= WHAT THIS TASK INVOLVES =
Of the entries below, return exactly those lines that fall between the one containing "4. Order inside" and the one containing "6. The moved", the two end lines included.

= DATA PROVIDED =
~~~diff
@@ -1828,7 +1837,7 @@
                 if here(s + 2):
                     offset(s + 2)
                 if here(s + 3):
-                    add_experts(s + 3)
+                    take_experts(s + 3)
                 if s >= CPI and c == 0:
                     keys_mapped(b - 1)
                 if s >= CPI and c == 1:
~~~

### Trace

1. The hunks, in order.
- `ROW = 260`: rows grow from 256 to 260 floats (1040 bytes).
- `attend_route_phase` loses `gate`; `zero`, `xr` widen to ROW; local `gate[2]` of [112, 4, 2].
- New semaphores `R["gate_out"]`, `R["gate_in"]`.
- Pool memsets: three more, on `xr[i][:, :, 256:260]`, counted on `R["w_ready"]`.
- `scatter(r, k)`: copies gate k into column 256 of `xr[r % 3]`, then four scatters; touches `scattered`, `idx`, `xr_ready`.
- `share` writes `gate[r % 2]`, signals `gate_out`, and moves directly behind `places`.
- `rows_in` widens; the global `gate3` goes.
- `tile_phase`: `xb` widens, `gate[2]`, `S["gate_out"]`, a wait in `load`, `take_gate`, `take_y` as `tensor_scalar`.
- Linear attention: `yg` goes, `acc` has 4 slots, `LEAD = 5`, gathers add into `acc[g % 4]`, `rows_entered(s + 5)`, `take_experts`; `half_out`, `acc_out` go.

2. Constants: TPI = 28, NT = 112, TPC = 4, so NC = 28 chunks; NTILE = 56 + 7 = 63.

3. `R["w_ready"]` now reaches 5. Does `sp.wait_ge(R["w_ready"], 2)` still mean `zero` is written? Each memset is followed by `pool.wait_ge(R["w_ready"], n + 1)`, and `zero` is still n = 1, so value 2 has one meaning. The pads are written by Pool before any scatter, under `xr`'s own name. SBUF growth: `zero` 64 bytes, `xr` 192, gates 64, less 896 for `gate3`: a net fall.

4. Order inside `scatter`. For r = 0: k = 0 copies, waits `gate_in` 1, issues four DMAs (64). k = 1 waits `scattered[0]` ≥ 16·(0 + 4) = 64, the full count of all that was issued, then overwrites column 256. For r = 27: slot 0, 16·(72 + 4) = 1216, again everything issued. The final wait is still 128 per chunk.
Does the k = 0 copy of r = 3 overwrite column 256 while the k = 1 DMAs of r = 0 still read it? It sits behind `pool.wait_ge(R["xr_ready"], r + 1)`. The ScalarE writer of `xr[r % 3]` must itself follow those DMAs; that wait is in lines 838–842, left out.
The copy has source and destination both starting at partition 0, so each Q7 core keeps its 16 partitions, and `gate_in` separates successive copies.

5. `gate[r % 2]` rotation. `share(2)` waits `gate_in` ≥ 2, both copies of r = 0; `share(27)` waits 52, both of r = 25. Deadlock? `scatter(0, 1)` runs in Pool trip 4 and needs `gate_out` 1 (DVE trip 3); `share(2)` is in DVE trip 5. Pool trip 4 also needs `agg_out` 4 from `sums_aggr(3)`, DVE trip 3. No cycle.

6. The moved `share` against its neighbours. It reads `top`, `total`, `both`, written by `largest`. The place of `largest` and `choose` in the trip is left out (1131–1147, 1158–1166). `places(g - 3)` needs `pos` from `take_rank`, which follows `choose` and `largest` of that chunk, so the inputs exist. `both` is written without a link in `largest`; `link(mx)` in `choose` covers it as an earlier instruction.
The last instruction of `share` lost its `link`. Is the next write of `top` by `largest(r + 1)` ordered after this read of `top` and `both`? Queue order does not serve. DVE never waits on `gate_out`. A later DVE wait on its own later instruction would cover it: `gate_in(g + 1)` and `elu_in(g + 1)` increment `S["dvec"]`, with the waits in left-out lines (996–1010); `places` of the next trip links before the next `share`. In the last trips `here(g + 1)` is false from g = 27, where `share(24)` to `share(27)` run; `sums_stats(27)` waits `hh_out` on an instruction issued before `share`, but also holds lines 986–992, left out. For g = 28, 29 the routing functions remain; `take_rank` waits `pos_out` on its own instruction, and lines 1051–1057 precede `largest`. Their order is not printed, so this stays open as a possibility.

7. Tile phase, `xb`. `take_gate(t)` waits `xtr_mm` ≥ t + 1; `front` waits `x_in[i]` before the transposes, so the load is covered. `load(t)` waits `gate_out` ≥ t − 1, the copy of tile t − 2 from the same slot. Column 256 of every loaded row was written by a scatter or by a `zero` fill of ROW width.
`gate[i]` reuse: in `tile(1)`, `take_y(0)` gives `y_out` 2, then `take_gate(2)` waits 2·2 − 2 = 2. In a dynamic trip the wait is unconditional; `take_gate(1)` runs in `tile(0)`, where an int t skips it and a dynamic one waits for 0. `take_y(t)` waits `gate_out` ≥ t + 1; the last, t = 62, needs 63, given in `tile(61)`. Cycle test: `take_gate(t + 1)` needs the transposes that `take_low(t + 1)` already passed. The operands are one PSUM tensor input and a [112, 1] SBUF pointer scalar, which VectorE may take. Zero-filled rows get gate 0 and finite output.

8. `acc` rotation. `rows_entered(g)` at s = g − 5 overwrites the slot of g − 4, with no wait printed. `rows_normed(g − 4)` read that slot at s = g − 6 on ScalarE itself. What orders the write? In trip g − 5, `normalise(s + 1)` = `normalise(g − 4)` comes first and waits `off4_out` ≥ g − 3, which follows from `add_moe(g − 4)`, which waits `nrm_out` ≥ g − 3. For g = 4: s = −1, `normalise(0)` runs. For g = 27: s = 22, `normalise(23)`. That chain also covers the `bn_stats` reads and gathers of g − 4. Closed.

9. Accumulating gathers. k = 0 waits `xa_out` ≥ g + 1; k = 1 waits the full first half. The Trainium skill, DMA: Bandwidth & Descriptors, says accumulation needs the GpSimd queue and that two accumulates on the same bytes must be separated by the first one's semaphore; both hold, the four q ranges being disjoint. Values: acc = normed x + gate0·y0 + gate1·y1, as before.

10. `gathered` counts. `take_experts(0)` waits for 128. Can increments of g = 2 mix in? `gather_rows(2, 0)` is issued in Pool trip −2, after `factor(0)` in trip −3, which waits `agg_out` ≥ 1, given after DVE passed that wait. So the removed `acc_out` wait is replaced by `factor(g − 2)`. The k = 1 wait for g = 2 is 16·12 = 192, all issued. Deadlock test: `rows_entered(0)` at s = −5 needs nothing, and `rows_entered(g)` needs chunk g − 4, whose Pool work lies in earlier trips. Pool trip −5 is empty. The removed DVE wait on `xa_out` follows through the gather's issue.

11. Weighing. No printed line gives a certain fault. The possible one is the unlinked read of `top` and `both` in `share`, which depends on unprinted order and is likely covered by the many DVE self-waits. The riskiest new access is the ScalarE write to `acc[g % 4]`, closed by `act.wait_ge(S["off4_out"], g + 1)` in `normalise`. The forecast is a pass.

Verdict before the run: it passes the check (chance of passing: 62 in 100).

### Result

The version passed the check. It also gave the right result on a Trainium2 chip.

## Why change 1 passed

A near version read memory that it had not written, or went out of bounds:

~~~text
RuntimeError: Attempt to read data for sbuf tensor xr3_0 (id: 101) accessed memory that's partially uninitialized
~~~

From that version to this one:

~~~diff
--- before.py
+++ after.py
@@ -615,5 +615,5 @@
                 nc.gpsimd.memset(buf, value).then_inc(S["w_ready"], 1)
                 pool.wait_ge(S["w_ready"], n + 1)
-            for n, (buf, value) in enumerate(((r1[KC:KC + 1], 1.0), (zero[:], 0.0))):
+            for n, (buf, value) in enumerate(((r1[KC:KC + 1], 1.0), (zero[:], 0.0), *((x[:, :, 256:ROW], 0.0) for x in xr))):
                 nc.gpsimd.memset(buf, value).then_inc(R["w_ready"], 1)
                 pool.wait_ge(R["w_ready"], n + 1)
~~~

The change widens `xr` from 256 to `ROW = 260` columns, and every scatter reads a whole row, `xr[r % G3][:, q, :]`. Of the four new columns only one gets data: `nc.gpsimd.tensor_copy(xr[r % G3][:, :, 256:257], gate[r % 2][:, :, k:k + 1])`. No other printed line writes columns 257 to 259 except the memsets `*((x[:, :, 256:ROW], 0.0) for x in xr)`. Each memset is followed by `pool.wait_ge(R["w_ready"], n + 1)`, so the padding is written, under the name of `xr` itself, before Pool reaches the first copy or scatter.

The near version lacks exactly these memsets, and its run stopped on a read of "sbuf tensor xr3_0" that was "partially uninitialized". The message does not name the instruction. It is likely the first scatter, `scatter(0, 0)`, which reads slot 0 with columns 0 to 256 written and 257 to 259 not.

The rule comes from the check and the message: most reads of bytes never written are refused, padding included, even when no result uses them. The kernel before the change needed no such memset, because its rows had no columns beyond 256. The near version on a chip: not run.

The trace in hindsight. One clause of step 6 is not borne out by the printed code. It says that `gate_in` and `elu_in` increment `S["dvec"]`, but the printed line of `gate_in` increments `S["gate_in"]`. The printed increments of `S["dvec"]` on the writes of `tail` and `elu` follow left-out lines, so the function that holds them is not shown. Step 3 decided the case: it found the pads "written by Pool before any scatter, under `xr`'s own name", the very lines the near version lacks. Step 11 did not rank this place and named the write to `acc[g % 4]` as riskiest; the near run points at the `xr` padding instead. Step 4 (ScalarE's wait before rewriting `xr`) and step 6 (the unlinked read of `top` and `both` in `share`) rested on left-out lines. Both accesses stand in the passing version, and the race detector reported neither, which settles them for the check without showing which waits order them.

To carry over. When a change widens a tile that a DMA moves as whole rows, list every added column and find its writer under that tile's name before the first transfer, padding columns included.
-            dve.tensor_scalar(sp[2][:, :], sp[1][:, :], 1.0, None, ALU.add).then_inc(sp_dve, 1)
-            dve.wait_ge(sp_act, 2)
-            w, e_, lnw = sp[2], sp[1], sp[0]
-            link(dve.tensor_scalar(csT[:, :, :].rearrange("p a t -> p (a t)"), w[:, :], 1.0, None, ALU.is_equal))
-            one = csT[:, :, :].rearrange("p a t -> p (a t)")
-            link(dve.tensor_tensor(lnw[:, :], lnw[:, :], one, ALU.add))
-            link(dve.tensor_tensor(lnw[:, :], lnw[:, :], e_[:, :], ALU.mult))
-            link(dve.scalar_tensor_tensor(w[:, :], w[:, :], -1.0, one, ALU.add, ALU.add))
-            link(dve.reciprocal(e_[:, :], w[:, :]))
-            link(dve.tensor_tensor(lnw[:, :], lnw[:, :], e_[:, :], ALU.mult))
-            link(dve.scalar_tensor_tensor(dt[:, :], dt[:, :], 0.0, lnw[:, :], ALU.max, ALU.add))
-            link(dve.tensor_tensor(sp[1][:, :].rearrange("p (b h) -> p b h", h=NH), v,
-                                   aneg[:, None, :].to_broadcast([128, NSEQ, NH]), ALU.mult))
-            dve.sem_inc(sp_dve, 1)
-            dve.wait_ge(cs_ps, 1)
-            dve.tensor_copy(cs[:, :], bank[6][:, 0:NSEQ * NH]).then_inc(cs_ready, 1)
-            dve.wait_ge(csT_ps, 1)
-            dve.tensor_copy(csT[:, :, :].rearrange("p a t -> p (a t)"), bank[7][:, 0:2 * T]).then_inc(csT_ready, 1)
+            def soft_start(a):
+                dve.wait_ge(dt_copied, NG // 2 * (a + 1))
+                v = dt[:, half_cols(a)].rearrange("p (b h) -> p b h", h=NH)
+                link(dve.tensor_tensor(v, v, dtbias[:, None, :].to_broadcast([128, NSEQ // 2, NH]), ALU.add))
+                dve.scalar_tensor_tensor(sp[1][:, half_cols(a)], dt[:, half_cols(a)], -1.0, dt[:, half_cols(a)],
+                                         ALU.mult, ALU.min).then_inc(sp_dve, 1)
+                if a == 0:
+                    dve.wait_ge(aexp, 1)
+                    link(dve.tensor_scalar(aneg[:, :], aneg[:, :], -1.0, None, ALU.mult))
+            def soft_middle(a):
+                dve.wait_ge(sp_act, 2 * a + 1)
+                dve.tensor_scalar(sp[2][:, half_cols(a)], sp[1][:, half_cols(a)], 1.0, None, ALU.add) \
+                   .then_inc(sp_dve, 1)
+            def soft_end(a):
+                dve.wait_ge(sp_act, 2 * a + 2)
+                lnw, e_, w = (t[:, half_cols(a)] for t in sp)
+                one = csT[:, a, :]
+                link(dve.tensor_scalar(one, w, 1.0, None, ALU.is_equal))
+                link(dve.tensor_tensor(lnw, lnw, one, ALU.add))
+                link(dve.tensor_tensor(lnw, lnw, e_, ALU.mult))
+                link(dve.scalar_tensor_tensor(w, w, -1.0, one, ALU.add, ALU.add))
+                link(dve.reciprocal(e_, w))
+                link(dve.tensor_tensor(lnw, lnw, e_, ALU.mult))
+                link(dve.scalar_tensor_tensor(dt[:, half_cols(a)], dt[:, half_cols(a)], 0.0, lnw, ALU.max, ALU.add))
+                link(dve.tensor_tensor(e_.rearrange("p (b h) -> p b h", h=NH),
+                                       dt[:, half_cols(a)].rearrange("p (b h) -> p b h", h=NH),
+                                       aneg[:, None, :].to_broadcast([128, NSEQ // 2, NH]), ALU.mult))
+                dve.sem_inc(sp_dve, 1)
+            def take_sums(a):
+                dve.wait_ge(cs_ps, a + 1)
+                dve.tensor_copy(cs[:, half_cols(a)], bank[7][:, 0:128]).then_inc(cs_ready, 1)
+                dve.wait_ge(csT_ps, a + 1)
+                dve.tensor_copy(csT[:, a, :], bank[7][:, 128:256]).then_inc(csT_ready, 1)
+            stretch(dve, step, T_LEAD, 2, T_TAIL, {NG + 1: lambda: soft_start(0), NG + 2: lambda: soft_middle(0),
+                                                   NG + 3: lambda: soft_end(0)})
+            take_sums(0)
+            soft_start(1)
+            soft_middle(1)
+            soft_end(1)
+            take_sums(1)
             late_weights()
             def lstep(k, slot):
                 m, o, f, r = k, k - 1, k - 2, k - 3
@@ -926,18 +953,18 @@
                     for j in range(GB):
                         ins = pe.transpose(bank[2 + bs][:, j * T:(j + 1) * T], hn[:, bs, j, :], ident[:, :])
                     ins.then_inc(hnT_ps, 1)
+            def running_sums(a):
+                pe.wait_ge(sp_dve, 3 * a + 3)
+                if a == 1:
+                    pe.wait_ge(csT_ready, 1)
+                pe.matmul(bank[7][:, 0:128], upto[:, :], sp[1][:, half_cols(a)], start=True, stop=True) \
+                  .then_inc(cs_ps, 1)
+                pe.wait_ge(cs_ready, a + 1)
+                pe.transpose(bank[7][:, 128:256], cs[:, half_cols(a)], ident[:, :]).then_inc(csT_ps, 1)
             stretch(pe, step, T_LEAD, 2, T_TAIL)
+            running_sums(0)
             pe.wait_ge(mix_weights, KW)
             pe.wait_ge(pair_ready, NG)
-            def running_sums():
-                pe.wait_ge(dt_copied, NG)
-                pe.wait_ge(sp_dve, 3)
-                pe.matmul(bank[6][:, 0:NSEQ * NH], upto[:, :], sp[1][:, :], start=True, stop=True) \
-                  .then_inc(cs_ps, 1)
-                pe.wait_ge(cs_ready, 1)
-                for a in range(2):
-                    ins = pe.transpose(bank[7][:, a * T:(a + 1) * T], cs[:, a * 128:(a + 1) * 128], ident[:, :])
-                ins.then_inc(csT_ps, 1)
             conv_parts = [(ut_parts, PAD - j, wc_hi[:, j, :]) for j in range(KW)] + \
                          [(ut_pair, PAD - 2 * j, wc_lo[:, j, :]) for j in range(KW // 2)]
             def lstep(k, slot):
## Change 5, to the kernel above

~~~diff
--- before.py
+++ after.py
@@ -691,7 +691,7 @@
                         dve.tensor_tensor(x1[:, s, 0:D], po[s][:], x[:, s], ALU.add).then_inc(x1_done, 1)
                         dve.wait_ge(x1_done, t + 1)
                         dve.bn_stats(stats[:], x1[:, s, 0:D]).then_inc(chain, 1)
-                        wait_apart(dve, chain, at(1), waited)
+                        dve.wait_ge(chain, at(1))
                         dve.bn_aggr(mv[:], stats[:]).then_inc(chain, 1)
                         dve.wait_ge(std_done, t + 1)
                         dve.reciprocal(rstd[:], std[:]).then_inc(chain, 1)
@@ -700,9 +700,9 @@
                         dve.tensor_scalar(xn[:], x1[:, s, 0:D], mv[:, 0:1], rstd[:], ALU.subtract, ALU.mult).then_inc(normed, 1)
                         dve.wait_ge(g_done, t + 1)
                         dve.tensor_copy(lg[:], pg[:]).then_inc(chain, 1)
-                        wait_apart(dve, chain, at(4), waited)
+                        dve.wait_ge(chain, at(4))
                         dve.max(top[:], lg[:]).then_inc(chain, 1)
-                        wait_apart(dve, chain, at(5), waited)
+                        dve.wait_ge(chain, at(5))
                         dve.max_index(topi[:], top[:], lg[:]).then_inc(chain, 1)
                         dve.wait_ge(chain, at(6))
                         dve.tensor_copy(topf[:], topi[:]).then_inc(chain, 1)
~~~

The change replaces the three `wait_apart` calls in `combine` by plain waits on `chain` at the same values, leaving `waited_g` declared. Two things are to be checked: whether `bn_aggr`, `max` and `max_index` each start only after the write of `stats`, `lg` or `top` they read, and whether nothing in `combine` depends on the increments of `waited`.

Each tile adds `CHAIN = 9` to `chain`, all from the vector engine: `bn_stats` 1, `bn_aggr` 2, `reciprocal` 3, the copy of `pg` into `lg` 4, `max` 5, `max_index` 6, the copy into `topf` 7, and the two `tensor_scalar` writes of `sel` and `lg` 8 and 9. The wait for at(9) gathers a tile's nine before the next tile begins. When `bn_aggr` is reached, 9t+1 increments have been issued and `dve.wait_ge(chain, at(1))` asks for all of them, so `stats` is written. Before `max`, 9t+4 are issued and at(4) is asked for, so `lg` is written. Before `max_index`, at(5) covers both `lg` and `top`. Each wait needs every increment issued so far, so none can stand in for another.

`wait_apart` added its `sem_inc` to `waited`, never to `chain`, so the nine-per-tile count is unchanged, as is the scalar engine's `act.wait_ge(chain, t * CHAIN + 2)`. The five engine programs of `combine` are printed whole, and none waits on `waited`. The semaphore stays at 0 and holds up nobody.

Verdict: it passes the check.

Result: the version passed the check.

= EXPECTED ANSWER =
4. Order inside `scatter`. For r = 0: k = 0 copies, waits `gate_in` 1, issues four DMAs (64). k = 1 waits `scattered[0]` ≥ 16·(0 + 4) = 64, the full count of all that was issued, then overwrites column 256. For r = 27: slot 0, 16·(72 + 4) = 1216, again everything issued. The final wait is still 128 per chunk.
Does the k = 0 copy of r = 3 overwrite column 256 while the k = 1 DMAs of r = 0 still read it? It sits behind `pool.wait_ge(R["xr_ready"], r + 1)`. The ScalarE writer of `xr[r % 3]` must itself follow those DMAs; that wait is in lines 838–842, left out.
The copy has source and destination both starting at partition 0, so each Q7 core keeps its 16 partitions, and `gate_in` separates successive copies.

5. `gate[r % 2]` rotation. `share(2)` waits `gate_in` ≥ 2, both copies of r = 0; `share(27)` waits 52, both of r = 25. Deadlock? `scatter(0, 1)` runs in Pool trip 4 and needs `gate_out` 1 (DVE trip 3); `share(2)` is in DVE trip 5. Pool trip 4 also needs `agg_out` 4 from `sums_aggr(3)`, DVE trip 3. No cycle.

6. The moved `share` against its neighbours. It reads `top`, `total`, `both`, written by `largest`. The place of `largest` and `choose` in the trip is left out (1131–1147, 1158–1166). `places(g - 3)` needs `pos` from `take_rank`, which follows `choose` and `largest` of that chunk, so the inputs exist. `both` is written without a link in `largest`; `link(mx)` in `choose` covers it as an earlier instruction.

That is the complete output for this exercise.